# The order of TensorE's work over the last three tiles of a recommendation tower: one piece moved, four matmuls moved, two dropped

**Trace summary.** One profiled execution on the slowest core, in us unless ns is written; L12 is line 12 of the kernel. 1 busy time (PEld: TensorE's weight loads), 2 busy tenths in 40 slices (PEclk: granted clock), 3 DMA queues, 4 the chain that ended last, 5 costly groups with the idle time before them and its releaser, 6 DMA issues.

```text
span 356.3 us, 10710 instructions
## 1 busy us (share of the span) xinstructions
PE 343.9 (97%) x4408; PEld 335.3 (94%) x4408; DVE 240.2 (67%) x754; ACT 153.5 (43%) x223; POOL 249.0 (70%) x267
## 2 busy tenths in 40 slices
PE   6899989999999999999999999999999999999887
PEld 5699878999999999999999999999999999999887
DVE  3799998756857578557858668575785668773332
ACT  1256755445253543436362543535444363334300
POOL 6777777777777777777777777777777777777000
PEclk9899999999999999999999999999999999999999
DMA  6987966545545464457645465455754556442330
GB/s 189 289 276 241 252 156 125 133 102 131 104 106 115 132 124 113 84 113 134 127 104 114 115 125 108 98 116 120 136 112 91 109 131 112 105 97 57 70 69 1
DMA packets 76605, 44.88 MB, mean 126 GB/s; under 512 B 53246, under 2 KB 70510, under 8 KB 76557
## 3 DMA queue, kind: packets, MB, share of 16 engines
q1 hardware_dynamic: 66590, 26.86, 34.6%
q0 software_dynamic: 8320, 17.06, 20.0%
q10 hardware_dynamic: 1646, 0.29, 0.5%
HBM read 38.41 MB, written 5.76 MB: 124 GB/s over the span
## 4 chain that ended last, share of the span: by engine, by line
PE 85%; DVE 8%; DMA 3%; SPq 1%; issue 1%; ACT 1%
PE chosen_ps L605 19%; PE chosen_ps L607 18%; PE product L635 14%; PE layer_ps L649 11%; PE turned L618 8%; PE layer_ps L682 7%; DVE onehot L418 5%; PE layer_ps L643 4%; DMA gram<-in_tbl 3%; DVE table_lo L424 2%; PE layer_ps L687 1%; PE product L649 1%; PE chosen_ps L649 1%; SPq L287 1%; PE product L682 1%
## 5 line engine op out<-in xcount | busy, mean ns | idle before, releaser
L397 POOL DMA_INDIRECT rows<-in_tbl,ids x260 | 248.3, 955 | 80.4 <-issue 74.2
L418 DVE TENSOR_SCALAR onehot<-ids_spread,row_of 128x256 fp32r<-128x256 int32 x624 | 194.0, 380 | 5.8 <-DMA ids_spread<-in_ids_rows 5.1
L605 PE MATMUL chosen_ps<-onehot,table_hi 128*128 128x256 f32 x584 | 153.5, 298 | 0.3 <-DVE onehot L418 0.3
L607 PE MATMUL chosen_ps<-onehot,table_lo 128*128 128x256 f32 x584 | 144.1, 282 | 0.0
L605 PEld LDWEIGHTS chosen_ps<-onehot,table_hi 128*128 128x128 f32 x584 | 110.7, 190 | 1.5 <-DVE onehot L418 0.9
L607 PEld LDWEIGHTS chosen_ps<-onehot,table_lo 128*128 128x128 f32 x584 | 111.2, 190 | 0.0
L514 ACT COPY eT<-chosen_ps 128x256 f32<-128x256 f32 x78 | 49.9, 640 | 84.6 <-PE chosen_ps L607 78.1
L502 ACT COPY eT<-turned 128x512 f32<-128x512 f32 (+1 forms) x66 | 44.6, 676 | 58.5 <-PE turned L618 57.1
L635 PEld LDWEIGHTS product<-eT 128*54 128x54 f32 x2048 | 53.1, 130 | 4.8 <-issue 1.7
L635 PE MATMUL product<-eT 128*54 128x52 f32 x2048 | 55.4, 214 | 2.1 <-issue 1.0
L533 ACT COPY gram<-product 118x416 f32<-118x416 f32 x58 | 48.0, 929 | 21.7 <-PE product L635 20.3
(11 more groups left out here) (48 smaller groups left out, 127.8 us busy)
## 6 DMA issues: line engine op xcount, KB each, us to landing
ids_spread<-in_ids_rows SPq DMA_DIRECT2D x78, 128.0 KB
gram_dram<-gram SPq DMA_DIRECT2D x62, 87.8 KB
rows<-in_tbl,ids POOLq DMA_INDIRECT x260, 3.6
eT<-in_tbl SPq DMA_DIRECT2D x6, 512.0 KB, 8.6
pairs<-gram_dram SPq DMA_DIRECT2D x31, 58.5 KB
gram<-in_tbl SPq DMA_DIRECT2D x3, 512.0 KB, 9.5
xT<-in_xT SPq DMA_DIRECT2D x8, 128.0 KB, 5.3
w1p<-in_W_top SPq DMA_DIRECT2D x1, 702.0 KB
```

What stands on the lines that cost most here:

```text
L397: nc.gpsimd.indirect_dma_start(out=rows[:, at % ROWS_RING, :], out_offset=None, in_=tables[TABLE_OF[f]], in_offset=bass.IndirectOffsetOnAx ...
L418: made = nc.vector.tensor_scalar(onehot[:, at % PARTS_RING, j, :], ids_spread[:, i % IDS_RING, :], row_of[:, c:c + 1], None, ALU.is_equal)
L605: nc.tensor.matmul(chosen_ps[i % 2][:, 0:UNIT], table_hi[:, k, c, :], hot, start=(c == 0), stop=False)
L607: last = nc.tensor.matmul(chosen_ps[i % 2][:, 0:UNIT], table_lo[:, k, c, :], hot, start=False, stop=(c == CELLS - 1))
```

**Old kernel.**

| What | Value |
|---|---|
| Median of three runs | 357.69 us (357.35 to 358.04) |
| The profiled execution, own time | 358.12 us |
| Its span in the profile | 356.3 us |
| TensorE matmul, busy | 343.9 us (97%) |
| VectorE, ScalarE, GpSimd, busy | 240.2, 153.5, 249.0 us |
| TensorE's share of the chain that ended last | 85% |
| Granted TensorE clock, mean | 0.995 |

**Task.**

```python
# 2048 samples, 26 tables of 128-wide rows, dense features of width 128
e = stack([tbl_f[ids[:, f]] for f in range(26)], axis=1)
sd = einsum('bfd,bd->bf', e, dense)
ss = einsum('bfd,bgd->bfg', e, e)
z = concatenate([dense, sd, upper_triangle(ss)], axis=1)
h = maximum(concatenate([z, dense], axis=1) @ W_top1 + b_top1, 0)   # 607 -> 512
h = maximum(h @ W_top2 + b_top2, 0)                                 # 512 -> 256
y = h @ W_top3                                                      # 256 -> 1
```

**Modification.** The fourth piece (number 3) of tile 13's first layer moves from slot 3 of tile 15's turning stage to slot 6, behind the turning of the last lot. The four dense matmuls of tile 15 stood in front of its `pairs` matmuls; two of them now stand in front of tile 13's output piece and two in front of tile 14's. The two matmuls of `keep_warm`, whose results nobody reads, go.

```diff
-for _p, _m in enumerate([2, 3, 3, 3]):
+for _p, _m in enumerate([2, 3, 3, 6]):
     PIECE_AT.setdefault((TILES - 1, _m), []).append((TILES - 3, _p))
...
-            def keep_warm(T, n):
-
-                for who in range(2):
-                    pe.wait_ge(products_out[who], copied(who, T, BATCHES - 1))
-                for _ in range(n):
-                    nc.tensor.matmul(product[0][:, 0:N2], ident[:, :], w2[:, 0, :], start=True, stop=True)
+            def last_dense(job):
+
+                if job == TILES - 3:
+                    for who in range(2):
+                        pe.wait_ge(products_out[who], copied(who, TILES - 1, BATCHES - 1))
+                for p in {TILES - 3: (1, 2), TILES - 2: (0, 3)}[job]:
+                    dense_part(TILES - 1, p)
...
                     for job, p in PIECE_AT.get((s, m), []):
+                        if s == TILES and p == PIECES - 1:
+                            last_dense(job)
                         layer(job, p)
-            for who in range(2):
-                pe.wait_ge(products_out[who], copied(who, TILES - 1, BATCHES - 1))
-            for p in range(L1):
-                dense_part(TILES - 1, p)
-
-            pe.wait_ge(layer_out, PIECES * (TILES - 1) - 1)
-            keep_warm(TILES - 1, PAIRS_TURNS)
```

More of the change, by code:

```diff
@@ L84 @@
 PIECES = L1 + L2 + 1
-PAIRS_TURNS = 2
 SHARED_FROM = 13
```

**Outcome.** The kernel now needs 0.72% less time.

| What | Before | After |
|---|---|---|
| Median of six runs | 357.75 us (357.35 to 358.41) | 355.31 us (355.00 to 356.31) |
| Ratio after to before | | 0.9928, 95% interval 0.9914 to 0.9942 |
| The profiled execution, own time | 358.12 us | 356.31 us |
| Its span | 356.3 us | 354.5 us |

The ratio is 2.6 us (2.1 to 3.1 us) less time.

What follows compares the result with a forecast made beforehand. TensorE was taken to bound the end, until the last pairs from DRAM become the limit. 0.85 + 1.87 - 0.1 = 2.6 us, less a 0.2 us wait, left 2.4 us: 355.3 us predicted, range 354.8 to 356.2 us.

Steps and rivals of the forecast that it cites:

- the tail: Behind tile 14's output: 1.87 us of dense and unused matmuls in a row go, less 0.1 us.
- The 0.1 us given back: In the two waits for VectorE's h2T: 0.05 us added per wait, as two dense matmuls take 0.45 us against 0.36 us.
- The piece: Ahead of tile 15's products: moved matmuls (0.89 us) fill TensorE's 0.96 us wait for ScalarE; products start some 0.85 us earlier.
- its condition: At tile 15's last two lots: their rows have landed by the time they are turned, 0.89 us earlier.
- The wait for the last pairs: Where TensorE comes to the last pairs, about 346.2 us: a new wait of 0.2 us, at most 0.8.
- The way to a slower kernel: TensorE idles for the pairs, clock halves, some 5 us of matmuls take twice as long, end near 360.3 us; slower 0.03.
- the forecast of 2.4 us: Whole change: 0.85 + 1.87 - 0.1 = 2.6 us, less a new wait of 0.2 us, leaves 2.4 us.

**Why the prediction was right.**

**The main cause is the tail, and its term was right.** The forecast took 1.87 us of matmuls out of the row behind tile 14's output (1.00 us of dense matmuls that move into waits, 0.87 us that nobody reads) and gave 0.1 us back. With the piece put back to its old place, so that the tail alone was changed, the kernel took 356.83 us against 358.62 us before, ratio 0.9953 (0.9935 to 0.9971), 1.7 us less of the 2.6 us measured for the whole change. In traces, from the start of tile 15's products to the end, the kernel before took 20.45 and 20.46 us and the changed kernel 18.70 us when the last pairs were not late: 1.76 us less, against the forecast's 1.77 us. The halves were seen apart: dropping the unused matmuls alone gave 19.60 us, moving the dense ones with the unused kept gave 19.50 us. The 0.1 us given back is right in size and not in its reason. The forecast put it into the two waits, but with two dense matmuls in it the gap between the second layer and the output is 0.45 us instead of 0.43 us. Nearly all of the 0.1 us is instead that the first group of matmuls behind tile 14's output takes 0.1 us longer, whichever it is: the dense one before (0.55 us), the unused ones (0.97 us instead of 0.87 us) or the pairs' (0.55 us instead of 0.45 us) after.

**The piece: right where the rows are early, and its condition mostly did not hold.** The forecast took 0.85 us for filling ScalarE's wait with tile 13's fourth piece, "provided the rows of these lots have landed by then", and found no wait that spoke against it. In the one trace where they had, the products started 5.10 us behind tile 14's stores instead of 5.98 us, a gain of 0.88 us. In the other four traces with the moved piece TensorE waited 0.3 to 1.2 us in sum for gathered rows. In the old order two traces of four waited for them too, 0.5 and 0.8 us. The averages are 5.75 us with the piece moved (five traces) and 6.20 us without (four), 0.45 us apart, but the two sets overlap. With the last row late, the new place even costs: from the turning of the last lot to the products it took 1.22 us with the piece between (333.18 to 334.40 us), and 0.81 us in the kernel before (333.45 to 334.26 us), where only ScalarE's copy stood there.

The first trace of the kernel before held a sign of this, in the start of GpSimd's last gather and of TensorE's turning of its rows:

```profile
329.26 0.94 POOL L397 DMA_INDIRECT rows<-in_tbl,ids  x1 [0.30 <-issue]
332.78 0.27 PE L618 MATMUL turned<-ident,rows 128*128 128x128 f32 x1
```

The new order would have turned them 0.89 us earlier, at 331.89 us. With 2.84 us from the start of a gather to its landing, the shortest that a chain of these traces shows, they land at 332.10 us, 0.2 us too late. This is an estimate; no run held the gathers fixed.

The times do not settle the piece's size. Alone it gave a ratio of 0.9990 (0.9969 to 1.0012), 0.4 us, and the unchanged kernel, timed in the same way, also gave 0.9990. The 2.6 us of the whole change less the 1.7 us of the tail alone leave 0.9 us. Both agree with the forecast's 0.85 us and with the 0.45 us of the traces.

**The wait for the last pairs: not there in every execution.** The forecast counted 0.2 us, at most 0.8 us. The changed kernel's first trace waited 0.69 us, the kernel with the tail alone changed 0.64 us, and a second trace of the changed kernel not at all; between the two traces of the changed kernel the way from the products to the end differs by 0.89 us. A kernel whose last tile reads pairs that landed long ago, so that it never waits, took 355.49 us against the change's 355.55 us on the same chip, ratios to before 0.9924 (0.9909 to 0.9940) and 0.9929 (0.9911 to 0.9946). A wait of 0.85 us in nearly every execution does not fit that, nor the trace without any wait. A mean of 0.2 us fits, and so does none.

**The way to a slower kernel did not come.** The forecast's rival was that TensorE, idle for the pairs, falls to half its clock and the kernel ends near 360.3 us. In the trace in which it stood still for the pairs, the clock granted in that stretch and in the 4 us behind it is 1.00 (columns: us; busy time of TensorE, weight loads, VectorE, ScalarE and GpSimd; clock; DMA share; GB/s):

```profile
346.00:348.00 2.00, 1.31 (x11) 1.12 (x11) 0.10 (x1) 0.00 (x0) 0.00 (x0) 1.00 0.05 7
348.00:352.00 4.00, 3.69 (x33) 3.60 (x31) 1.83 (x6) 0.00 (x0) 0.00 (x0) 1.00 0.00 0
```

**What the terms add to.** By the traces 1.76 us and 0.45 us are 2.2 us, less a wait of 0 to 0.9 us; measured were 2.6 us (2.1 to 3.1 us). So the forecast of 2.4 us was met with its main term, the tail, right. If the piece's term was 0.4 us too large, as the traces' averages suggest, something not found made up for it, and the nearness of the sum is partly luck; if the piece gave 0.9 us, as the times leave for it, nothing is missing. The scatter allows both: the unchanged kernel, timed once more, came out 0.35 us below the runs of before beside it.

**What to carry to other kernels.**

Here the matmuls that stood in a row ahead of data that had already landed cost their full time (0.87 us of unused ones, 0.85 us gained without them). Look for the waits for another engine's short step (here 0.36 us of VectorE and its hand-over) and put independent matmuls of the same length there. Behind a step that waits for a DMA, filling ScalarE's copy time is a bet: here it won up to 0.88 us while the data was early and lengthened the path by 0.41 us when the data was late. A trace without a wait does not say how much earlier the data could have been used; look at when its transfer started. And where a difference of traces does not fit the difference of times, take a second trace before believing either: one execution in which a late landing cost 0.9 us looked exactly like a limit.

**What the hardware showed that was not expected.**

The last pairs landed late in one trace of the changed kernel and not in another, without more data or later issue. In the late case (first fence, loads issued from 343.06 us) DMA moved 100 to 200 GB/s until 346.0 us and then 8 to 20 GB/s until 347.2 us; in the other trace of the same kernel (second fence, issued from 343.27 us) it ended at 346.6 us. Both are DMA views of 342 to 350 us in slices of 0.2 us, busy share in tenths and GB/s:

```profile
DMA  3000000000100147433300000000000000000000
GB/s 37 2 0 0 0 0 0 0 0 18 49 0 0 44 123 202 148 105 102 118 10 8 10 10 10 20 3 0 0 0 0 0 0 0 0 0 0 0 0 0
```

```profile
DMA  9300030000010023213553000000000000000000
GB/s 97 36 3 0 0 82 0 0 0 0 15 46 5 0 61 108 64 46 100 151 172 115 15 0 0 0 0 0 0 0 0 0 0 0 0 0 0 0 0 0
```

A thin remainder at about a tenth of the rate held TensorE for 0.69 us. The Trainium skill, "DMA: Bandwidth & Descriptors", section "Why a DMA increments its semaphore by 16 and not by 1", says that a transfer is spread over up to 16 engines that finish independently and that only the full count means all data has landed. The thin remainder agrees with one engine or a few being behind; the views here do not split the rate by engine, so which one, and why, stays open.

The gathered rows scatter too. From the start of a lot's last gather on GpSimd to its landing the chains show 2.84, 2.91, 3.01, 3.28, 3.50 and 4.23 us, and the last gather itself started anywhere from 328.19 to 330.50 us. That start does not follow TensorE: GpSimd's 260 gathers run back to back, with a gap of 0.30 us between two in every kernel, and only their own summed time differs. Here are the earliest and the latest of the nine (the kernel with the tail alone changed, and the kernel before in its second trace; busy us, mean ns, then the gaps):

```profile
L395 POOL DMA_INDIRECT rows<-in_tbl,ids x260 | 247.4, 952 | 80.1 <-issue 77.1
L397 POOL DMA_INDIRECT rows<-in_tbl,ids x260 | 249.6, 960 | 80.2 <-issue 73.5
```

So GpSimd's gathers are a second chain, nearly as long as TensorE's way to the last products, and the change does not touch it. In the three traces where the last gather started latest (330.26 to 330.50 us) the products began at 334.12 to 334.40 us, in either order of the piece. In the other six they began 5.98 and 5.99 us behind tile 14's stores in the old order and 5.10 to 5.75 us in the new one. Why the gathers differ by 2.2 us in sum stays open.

## [REQUIRED WORK]
Work out how many lines in the records include "another". Only the number should be given.

## [SOLUTION TO THIS EXERCISE]
2